Without question Tadeusz Nowak reached the height of his poetic powers in a series of poems
he called psalms (Psalms for Home Use, 1959; Psalms, 1971; and New Psalms, 1978). Although
they form a distinctive group with common characteristics, it is hard to see what could possibly
connect them with the lofty verses of the Book of Psalms. Having said that it can be argued that they
belong to a Polish tradition of psalms developed by Kochanowski, Kochowski and Krasiński. The
Polish psalms come in two varieties, those with sweeping visions of national history and identity,
and the homely, or more personal, in focus and tone. Nowak rarely mentions the grand themes, yet
when he does so his utterances are pregnant with meaning (though with no touch of the messianic
fervour typical of the Polish psalms).

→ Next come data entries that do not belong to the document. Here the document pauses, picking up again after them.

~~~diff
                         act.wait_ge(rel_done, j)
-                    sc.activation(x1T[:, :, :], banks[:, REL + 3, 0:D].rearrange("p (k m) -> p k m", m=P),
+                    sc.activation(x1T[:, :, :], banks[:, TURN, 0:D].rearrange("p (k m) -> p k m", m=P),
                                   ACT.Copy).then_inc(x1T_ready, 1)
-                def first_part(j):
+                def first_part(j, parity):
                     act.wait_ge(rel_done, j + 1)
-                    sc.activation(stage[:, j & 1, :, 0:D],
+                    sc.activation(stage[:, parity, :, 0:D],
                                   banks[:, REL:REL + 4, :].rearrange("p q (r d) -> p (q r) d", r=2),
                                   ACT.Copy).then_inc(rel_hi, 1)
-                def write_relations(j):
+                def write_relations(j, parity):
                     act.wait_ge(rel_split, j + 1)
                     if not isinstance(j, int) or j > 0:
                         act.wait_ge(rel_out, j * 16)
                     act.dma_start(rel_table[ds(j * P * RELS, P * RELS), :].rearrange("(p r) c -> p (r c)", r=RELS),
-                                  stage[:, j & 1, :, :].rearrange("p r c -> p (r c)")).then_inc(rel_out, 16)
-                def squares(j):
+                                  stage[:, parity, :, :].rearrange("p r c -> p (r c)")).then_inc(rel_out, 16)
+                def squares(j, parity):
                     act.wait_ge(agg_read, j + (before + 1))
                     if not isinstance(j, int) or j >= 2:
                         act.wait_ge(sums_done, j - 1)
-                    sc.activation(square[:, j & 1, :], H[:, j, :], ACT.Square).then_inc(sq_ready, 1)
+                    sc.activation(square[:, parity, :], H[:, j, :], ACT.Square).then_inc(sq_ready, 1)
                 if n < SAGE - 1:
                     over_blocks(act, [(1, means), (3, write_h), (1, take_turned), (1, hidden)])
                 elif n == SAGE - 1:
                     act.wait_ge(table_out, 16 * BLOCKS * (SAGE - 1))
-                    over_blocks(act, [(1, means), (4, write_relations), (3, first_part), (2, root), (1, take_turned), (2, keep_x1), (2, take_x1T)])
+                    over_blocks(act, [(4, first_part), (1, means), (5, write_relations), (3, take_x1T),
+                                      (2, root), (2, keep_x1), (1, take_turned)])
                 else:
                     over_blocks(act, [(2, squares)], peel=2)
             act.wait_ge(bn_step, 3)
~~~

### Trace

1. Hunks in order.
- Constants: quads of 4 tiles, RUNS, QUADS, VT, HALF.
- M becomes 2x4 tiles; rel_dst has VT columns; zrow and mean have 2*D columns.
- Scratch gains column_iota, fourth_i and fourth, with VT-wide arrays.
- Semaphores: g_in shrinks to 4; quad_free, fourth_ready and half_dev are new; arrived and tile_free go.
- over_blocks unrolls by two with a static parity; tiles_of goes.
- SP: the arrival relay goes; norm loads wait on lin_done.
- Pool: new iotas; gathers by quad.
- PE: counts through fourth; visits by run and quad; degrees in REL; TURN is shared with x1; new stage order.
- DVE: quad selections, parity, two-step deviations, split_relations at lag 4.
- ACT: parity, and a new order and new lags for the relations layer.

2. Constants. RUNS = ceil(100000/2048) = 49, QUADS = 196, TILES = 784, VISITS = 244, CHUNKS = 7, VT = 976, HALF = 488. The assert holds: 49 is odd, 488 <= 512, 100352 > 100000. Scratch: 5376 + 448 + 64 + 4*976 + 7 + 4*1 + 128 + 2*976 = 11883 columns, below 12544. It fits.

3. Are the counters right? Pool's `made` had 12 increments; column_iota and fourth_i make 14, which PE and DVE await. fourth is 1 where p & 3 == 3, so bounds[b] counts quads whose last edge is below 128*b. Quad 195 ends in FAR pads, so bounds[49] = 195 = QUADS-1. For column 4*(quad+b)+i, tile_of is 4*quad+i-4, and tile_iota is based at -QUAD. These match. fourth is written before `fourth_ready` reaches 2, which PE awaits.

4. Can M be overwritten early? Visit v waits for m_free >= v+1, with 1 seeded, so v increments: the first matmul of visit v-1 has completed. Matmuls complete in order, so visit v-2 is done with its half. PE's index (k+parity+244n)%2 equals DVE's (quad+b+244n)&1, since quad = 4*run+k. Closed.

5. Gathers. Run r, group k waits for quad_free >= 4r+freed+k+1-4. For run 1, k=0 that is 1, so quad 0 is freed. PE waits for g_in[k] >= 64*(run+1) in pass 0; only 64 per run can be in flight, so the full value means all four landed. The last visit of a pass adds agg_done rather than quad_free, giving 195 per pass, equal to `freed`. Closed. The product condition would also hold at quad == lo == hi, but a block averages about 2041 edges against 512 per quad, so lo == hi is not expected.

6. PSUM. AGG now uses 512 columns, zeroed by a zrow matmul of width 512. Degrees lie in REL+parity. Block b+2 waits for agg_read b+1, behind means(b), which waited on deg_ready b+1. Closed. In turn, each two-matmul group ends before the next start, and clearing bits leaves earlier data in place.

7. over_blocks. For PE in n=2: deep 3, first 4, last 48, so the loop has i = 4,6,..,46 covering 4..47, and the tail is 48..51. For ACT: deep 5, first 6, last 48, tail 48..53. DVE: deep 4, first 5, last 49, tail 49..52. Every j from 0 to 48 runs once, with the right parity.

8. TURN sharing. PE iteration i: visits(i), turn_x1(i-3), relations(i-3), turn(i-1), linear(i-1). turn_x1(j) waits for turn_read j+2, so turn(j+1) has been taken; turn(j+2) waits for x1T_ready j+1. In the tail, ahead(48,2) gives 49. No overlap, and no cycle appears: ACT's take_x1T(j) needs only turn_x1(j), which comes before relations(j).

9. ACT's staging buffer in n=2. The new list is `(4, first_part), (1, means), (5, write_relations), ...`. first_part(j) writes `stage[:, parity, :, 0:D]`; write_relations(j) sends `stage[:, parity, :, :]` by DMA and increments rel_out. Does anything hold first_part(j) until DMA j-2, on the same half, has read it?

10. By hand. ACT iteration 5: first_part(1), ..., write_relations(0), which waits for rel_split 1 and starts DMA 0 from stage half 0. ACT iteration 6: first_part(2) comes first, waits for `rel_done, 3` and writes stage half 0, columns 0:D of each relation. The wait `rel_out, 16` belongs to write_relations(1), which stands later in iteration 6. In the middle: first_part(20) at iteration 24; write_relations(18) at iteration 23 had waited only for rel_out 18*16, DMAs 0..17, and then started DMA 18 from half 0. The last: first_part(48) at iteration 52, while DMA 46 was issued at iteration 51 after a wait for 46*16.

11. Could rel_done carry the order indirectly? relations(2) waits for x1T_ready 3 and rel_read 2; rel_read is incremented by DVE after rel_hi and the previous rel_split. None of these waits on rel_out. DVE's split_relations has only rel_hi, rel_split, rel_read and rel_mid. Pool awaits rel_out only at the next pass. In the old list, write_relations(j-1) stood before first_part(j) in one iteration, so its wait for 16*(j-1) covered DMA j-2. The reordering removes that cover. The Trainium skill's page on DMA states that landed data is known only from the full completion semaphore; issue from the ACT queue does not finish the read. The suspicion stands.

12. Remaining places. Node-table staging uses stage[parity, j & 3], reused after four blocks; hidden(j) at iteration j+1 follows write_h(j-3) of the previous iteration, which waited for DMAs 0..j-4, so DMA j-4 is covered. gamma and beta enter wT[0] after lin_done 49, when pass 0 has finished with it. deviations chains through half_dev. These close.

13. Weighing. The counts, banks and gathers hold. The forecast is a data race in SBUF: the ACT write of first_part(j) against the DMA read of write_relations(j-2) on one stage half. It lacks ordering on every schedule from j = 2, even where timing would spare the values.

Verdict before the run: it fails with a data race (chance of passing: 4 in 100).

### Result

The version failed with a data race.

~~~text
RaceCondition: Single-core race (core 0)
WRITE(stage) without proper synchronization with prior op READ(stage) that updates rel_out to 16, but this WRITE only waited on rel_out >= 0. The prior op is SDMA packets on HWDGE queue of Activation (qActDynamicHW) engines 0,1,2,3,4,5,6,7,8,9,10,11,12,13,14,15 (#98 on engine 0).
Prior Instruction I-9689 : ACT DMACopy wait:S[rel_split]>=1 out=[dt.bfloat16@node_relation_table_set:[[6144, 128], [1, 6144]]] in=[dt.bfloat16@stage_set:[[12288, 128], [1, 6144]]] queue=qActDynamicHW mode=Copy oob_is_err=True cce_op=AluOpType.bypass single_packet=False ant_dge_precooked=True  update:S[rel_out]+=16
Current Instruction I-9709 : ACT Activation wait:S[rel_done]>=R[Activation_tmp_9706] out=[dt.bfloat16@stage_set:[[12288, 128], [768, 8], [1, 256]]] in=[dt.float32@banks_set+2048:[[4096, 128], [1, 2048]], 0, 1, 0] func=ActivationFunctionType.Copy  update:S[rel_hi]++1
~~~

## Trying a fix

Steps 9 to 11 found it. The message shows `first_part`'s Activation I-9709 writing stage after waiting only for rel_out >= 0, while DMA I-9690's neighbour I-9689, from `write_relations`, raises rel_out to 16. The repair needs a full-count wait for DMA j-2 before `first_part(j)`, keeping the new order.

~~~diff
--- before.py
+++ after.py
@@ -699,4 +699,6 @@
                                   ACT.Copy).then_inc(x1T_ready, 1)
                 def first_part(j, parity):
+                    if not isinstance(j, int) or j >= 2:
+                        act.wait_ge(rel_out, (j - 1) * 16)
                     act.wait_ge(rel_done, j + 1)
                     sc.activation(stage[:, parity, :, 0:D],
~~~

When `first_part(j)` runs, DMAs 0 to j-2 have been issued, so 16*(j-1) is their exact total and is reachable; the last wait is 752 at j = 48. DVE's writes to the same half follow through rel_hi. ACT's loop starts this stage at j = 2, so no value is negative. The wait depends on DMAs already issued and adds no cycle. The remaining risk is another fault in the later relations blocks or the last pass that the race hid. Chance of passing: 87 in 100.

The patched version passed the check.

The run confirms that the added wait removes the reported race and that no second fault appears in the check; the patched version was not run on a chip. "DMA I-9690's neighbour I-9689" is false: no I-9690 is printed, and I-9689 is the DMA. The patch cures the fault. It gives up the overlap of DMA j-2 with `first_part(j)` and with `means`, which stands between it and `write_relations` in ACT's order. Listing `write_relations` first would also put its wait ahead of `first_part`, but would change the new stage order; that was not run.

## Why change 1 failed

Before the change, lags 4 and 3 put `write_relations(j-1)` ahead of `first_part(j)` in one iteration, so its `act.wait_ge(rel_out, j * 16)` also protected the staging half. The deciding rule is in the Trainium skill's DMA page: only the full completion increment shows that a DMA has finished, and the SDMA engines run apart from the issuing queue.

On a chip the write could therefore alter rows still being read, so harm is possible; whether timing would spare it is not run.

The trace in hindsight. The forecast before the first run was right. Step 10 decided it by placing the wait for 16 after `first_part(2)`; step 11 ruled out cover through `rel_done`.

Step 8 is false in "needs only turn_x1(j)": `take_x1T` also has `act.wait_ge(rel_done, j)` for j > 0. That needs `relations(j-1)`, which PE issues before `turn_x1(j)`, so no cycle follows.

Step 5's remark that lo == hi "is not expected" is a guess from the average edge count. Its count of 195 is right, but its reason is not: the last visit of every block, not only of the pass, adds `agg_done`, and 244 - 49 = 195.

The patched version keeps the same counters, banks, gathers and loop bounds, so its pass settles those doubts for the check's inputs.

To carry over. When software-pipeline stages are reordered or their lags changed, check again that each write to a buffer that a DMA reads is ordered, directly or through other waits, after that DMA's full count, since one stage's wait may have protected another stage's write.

His Psalms for Home Use are decidedly ‘homely’ in the sense
of being personal and private (even autobiographical), and because they exhibit a mind of the
common people from the country. If there is any connection between Nowak’s Psalms and their
Biblical prototype it is maintained not so much by the occasional literary allusion as by the casting
of the characters in the poems in the role of modern psalmists. Like King David, they know they
are sinners, and that knowledge imparts to their ‘psalms’ the candidness of a cry from the depth.